Work order =>
Pick out every line in the data below that holds "return".

Information provided =>

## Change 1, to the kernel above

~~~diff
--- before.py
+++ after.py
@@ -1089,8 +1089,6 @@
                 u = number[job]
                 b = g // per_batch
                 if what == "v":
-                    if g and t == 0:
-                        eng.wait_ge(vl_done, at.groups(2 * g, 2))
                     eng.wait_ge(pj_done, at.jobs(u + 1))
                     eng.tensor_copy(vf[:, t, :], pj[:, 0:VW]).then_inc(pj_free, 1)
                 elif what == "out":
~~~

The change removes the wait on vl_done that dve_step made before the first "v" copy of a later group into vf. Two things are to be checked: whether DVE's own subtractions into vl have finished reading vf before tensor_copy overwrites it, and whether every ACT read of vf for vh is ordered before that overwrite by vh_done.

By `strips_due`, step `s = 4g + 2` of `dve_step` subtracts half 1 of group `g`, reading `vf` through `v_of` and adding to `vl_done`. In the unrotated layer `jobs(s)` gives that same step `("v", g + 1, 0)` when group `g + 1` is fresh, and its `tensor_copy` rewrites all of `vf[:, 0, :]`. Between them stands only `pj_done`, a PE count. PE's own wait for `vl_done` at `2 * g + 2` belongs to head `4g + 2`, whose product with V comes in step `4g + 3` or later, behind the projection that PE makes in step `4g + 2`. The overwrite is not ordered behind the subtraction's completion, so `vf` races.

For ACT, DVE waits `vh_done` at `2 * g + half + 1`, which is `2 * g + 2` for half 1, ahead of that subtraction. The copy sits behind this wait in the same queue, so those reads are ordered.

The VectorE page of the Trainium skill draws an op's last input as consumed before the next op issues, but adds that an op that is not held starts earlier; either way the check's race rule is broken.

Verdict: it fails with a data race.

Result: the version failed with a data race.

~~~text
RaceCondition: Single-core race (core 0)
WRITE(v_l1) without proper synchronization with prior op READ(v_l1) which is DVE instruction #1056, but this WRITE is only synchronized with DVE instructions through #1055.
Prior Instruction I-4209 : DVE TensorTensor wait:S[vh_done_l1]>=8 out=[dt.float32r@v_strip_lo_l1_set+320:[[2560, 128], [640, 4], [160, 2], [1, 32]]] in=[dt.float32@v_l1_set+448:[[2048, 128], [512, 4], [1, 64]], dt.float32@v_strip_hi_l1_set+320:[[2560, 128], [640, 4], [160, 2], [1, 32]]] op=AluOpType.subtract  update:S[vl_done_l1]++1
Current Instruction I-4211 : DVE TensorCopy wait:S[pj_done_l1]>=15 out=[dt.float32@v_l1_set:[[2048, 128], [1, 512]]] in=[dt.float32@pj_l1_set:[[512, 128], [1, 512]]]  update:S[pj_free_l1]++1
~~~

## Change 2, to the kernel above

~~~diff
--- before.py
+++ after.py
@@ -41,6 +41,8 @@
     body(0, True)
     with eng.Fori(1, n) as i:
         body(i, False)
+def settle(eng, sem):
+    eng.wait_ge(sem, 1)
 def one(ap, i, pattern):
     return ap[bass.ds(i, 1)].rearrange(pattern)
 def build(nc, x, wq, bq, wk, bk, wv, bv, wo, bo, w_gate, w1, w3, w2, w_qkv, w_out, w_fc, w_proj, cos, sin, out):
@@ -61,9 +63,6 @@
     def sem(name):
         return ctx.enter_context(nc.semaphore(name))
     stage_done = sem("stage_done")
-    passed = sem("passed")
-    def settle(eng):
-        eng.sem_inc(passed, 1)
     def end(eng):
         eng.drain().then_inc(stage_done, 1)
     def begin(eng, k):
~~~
--
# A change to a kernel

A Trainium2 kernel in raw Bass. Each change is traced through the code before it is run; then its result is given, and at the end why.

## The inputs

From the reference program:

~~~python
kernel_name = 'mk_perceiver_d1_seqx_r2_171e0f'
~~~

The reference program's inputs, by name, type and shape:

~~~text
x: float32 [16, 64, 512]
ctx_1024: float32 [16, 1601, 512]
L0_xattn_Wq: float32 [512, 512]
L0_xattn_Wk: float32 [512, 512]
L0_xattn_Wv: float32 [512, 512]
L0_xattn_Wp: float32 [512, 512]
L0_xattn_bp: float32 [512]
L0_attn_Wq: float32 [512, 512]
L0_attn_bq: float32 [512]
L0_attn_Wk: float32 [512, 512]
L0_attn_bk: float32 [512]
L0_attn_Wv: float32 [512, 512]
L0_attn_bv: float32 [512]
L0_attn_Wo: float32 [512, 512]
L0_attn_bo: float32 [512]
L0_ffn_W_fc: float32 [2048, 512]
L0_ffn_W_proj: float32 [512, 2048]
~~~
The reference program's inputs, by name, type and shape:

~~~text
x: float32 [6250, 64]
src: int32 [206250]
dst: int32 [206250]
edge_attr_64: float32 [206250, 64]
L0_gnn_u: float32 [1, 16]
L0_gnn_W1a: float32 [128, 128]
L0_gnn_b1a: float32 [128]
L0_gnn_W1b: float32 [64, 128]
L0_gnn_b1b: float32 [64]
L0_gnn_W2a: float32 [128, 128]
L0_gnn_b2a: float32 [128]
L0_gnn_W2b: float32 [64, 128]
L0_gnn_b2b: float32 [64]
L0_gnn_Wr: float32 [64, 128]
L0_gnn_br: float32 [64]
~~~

Response to this exercise =>
     return ap[bass.ds(i, 1)].rearrange(pattern)
         return ctx.enter_context(nc.semaphore(name))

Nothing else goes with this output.